*Extracted data*:
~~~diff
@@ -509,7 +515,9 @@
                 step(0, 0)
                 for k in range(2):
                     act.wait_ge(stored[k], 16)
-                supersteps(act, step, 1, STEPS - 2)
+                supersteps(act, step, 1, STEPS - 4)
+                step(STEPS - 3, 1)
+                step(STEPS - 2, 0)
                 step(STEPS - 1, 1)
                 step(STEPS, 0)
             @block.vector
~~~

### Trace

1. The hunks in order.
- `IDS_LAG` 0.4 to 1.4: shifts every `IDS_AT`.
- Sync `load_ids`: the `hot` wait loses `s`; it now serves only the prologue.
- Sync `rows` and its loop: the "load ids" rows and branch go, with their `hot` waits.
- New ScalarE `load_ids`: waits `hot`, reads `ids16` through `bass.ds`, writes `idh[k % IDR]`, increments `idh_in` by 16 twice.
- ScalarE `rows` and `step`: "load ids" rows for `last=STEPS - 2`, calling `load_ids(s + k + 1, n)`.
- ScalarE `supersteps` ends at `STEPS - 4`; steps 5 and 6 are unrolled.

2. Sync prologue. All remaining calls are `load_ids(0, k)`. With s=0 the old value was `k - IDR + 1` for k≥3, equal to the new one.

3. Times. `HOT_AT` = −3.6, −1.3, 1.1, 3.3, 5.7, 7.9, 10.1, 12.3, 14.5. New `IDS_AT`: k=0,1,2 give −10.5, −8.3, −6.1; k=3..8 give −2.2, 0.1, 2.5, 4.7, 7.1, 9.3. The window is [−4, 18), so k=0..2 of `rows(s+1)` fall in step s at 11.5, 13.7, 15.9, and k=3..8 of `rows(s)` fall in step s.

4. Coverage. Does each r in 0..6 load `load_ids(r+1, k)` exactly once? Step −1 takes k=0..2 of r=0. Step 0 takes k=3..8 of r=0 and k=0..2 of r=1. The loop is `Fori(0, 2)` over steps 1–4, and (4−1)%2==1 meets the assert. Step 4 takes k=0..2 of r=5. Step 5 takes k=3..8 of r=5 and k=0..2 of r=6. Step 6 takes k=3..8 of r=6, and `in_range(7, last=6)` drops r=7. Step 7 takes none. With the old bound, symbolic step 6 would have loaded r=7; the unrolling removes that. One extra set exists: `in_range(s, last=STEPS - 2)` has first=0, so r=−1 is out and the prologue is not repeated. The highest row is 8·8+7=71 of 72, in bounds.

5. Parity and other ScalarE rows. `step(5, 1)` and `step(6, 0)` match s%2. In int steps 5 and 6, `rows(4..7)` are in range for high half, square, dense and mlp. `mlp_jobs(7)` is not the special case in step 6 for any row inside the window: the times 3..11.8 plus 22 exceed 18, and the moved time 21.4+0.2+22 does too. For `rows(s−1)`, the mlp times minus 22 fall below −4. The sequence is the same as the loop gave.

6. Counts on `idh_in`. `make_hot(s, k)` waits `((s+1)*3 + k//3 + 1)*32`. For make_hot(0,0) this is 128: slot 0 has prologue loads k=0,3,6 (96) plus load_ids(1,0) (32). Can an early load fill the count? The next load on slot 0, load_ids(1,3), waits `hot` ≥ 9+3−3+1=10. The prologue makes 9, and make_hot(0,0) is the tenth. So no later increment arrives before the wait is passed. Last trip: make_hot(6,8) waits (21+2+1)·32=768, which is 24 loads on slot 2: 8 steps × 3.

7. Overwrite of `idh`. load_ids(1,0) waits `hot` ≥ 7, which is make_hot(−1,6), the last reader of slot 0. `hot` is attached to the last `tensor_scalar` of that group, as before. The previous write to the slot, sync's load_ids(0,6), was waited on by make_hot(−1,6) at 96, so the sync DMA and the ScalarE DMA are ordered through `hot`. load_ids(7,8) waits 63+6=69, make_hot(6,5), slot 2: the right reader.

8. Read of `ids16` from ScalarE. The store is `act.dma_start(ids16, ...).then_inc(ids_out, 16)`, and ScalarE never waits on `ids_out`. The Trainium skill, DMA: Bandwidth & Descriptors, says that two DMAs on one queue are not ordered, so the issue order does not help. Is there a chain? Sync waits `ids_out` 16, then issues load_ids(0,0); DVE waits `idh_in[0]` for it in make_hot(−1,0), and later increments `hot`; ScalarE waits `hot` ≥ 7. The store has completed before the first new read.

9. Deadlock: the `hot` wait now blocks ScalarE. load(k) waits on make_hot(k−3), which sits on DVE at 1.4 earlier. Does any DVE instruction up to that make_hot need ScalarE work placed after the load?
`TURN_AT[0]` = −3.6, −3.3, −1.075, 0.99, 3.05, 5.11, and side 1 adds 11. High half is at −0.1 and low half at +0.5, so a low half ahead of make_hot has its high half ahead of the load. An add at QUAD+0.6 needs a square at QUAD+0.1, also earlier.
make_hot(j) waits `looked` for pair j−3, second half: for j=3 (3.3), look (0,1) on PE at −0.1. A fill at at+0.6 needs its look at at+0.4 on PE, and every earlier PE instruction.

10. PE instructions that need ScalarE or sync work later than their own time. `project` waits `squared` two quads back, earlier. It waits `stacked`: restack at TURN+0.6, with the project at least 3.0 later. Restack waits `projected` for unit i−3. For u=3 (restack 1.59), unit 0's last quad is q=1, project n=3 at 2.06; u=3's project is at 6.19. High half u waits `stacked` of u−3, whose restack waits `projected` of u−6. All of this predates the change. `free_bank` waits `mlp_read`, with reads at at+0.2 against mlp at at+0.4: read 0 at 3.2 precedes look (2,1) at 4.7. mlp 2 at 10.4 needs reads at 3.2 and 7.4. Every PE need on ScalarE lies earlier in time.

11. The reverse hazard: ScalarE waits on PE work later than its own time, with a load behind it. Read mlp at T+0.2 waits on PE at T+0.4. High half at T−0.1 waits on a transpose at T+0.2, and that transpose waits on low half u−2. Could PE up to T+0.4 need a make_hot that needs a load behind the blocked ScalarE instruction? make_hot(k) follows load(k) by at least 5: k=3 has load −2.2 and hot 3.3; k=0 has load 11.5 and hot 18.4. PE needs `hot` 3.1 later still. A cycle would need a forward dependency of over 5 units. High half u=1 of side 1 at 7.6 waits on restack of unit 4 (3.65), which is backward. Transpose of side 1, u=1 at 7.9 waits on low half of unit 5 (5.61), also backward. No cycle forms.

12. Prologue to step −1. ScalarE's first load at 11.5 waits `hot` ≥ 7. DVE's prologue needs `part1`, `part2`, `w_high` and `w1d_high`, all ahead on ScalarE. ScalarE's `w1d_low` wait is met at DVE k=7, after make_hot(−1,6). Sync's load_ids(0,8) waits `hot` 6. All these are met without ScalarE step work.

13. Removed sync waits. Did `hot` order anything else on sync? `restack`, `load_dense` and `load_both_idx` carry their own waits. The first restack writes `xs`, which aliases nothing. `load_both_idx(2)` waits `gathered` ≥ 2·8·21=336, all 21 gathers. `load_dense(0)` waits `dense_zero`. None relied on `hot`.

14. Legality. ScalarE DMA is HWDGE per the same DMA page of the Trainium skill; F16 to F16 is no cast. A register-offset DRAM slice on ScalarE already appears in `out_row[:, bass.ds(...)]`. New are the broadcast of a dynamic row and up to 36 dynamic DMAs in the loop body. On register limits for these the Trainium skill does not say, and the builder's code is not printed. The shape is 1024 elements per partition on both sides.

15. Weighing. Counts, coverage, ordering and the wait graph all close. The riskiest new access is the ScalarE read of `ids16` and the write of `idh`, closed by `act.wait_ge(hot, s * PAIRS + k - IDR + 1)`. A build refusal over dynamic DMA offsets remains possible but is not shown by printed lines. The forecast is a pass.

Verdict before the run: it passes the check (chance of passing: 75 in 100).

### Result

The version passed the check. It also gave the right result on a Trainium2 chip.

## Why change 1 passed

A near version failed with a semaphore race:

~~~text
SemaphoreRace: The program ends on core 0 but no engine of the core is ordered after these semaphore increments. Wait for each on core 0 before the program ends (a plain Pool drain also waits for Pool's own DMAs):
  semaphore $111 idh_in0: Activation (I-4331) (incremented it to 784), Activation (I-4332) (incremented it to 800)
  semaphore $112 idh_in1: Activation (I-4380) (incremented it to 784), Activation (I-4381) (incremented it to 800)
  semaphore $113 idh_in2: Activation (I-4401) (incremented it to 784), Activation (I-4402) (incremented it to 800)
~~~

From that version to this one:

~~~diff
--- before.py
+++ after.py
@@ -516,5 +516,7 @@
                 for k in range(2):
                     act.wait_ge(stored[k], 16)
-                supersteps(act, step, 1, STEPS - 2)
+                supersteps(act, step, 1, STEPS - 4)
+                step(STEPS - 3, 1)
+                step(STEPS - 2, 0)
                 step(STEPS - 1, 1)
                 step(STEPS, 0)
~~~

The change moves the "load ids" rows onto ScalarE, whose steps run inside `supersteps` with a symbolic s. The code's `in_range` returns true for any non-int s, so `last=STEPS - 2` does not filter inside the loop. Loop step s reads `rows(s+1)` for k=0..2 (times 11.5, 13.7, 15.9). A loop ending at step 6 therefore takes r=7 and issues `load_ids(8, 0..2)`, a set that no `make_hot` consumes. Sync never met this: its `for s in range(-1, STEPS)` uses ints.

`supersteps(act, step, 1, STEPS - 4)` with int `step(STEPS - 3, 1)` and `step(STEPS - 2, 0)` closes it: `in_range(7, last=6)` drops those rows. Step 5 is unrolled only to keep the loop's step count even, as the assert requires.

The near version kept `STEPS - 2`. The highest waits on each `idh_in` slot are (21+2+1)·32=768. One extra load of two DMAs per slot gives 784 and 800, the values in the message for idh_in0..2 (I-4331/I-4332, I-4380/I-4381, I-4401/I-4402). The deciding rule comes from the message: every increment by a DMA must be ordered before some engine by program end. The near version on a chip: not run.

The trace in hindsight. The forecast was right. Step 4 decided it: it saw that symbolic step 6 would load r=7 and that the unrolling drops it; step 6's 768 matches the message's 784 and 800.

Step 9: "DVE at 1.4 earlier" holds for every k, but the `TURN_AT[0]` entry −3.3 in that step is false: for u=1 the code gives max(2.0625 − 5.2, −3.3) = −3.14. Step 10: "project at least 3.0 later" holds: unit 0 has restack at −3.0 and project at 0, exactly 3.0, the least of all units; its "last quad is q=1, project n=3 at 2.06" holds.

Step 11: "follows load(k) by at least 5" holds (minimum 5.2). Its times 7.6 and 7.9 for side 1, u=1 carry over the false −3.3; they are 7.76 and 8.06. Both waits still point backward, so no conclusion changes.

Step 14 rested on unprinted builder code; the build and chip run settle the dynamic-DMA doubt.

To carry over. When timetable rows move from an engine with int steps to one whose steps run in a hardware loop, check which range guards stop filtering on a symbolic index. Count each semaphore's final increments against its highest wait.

*Problem details*: Scan the entries for the word "ahead". Report each line that has it.

*Output below*:
`TURN_AT[0]` = −3.6, −3.3, −1.075, 0.99, 3.05, 5.11, and side 1 adds 11. High half is at −0.1 and low half at +0.5, so a low half ahead of make_hot has its high half ahead of the load. An add at QUAD+0.6 needs a square at QUAD+0.1, also earlier.
12. Prologue to step −1. ScalarE's first load at 11.5 waits `hot` ≥ 7. DVE's prologue needs `part1`, `part2`, `w_high` and `w1d_high`, all ahead on ScalarE. ScalarE's `w1d_low` wait is met at DVE k=7, after make_hot(−1,6). Sync's load_ids(0,8) waits `hot` 6. All these are met without ScalarE step work.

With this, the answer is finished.